CORIG avait déjà bien avancé sur le sujet, mais ne savait traiter que du batch et ignorait les bases de données, même si Didier Roques avait produit une brochure à cet effet.

PACDESIGN

CGI a PACBASE et son référentiel, pas question de revenir dessus.

Il est indispensable que les Modèles y soient stockés en temps réel, et donc utilisables ensuite pour être transformés lors de l’implémentation physique, le développement, en entités PACBASE capables de générer les programmes batchs et transactionnels, ainsi que les SGBD et leurs accès.

On sait que l’interface du terminal passif de PACBASE ne va pas pouvoir rivaliser avec celui de ses concurrents comme MEGA.

Pascal Garrigue lance le projet en 1986 et le confie à de jeunes ingénieurs qui connaissent les outils permettant de réaliser ce type d’application, ce qui n’est pas le cas des équipes en place qui ne connaissent que le Mainframe.

 

Yvan Chemama, Benoit Gloanec, Jean-François Lévi, Hichem Jaballah, Marc Leroy vont donc participer à cette nouvelle aventure appelée la Station de travail, une application Windows connectée à un mainframe.

Mais faire parler du CICS (ou autre) avec du Windows n’est pas encore évident, et les middleware en sont à l’époque préhistorique, CGI va donc réaliser un outil de communication, GESCOM, dont François Blick va s’occuper activement.

PacdesignP

Deux modules sont définis, PACDESIGN pour la conception, PACBENCH pour la réalisation.

On en développera même un troisième, PACQUERY, confié à Benoît Gloanec,  pour que les utilisateurs puissent accéder directement aux bases de données sous forme de requêtes, avec une couche située au dessus de SQL, car commence la mode des Info centres.

Mais PACQUERY n’aura pas le succès escompté.

Pour PACDESIGN, il s’agit de ne pas rester mono-méthode, et de répondre à celles utilisées dans les pays anglo-saxon, comme SSADM ou YOURDON.

Mais revenons à MERISE.

On y trouve deux grands concepts, les données et les traitements, et trois étapes, le conceptuel, le logique et le physique.

PACDESIGN représentera donc principalement cinq modèles, le MCD,  le MCT, le MLD, le MLT, et pour la partie physique, le MPET (Modèle physique externe des traitements).

Le modèle physique des données sera directement décrit dans la phase de réalisation dans les entités blocs de base de données, alors que les autres modèles seront représentés sous forme de graphe.

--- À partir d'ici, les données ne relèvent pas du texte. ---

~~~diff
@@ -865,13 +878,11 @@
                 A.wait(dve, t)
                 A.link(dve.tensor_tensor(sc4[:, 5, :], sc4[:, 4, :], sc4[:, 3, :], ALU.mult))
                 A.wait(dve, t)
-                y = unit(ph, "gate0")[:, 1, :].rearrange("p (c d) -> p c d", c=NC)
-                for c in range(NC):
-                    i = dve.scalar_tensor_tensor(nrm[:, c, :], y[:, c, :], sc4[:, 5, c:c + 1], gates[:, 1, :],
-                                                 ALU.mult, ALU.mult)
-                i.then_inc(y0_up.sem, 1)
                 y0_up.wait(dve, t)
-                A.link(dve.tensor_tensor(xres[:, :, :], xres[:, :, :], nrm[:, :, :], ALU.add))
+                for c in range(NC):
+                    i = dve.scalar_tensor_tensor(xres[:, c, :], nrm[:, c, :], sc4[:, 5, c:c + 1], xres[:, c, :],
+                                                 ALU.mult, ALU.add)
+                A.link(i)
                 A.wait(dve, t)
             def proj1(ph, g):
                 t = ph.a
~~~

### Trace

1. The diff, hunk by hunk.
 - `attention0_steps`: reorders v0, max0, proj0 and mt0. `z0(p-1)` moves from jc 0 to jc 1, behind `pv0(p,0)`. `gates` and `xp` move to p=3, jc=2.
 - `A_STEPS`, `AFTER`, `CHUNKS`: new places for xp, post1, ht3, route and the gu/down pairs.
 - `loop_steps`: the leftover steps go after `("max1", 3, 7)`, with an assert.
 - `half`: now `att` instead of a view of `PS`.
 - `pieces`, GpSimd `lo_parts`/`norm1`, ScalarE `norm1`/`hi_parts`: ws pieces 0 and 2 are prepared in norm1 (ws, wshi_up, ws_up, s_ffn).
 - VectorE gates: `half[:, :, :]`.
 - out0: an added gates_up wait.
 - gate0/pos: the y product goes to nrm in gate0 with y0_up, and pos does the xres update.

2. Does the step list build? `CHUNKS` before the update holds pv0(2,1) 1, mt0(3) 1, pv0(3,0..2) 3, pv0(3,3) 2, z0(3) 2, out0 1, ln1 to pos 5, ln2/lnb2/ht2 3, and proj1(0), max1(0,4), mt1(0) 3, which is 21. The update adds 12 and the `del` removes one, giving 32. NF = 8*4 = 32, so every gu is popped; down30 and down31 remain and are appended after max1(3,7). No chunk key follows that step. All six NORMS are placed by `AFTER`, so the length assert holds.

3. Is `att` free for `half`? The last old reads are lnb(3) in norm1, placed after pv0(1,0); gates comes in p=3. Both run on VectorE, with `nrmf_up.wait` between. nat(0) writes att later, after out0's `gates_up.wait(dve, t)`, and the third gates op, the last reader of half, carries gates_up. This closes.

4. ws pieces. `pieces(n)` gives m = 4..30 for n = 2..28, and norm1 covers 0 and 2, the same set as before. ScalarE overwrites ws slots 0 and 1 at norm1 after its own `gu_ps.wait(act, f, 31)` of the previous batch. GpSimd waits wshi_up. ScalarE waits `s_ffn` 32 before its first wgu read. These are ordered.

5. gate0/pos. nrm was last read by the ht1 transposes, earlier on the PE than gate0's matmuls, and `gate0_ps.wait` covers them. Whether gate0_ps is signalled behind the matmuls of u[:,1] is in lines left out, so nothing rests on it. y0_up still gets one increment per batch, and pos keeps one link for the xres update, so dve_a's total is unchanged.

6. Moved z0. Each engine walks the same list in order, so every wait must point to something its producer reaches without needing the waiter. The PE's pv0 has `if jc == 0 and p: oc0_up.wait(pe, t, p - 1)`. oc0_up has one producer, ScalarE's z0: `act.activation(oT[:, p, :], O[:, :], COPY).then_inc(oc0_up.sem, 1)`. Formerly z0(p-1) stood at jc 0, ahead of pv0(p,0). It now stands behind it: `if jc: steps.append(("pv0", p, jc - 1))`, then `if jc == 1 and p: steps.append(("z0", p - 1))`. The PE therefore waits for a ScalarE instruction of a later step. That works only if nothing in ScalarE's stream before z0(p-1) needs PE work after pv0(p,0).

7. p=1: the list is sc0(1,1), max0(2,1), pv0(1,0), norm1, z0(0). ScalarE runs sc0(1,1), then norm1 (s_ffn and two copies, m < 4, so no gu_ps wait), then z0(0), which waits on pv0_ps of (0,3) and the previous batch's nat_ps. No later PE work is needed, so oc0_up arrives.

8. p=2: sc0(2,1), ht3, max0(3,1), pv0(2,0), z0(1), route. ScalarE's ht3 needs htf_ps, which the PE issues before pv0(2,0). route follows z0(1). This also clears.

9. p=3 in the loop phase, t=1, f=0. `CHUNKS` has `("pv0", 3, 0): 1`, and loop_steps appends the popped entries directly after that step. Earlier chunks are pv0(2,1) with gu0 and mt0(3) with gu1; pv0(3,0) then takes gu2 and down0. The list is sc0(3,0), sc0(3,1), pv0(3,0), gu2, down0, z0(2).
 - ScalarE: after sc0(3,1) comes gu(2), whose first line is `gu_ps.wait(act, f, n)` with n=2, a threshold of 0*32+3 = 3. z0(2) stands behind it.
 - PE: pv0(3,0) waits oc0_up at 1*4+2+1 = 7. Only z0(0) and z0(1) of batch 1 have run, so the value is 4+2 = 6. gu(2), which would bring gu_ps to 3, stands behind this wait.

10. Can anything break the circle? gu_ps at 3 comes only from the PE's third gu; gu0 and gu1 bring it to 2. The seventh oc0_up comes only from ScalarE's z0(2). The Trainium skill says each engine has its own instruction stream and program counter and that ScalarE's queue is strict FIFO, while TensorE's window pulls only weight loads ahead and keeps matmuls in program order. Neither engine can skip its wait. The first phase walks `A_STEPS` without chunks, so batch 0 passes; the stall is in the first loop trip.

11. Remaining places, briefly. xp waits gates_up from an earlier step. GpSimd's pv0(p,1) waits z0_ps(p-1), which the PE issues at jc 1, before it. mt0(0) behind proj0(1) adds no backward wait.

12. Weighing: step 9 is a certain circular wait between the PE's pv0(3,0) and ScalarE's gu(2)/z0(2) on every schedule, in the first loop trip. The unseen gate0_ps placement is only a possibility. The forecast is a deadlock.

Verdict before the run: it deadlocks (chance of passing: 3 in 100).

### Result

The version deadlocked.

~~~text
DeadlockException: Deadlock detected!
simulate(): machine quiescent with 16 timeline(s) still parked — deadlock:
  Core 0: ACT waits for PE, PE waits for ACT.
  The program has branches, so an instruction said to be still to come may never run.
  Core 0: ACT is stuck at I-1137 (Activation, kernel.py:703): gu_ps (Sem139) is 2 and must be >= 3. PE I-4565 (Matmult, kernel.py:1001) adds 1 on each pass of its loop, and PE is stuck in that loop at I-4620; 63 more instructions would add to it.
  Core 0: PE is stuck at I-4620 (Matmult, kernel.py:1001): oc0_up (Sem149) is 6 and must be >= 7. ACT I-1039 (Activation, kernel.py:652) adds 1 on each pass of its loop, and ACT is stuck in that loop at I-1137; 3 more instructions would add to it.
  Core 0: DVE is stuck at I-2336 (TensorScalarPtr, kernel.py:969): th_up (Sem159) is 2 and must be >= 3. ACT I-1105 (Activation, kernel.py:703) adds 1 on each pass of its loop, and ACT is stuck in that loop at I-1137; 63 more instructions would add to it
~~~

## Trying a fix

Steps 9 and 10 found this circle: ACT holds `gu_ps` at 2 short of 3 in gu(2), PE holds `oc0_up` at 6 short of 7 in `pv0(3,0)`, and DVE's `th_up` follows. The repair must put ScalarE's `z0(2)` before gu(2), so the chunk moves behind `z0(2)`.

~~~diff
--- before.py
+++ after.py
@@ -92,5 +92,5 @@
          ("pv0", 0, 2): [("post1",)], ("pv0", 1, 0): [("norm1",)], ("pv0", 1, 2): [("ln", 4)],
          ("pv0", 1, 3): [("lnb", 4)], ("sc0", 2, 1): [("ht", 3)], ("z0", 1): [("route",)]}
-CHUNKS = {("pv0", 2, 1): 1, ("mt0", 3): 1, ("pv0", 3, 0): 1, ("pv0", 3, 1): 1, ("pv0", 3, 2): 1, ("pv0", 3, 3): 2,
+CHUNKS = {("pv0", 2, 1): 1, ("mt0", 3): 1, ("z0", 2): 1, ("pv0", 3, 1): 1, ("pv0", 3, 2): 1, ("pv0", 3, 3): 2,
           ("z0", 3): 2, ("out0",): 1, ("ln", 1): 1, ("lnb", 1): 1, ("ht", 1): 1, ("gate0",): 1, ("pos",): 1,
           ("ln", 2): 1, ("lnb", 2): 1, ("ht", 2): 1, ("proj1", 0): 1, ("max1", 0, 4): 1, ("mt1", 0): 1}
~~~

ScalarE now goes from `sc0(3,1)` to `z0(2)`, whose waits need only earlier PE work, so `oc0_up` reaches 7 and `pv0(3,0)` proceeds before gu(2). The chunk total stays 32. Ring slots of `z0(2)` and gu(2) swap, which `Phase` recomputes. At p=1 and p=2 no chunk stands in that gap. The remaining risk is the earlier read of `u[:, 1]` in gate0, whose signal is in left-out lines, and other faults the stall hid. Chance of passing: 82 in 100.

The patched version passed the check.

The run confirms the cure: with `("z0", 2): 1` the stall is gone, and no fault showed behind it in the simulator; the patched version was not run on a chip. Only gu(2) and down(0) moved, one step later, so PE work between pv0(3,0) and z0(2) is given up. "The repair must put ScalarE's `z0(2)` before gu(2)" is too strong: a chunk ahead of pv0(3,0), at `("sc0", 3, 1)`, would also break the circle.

Car, c’est là le challenge de PACDESIGN, représenter des graphes qui utilisent des entités auxquelles ils sont chaînés, et surtout faire de la réutilisation son arme absolue, avec l’idée que la réalisation récupérera un maximum d’éléments, comme la propriété associée à la rubrique.

De plus, PACDESIGN offre aux  concepteurs la possibilité de créer leurs modèles à travers les méta modèles fournies par la station de travail.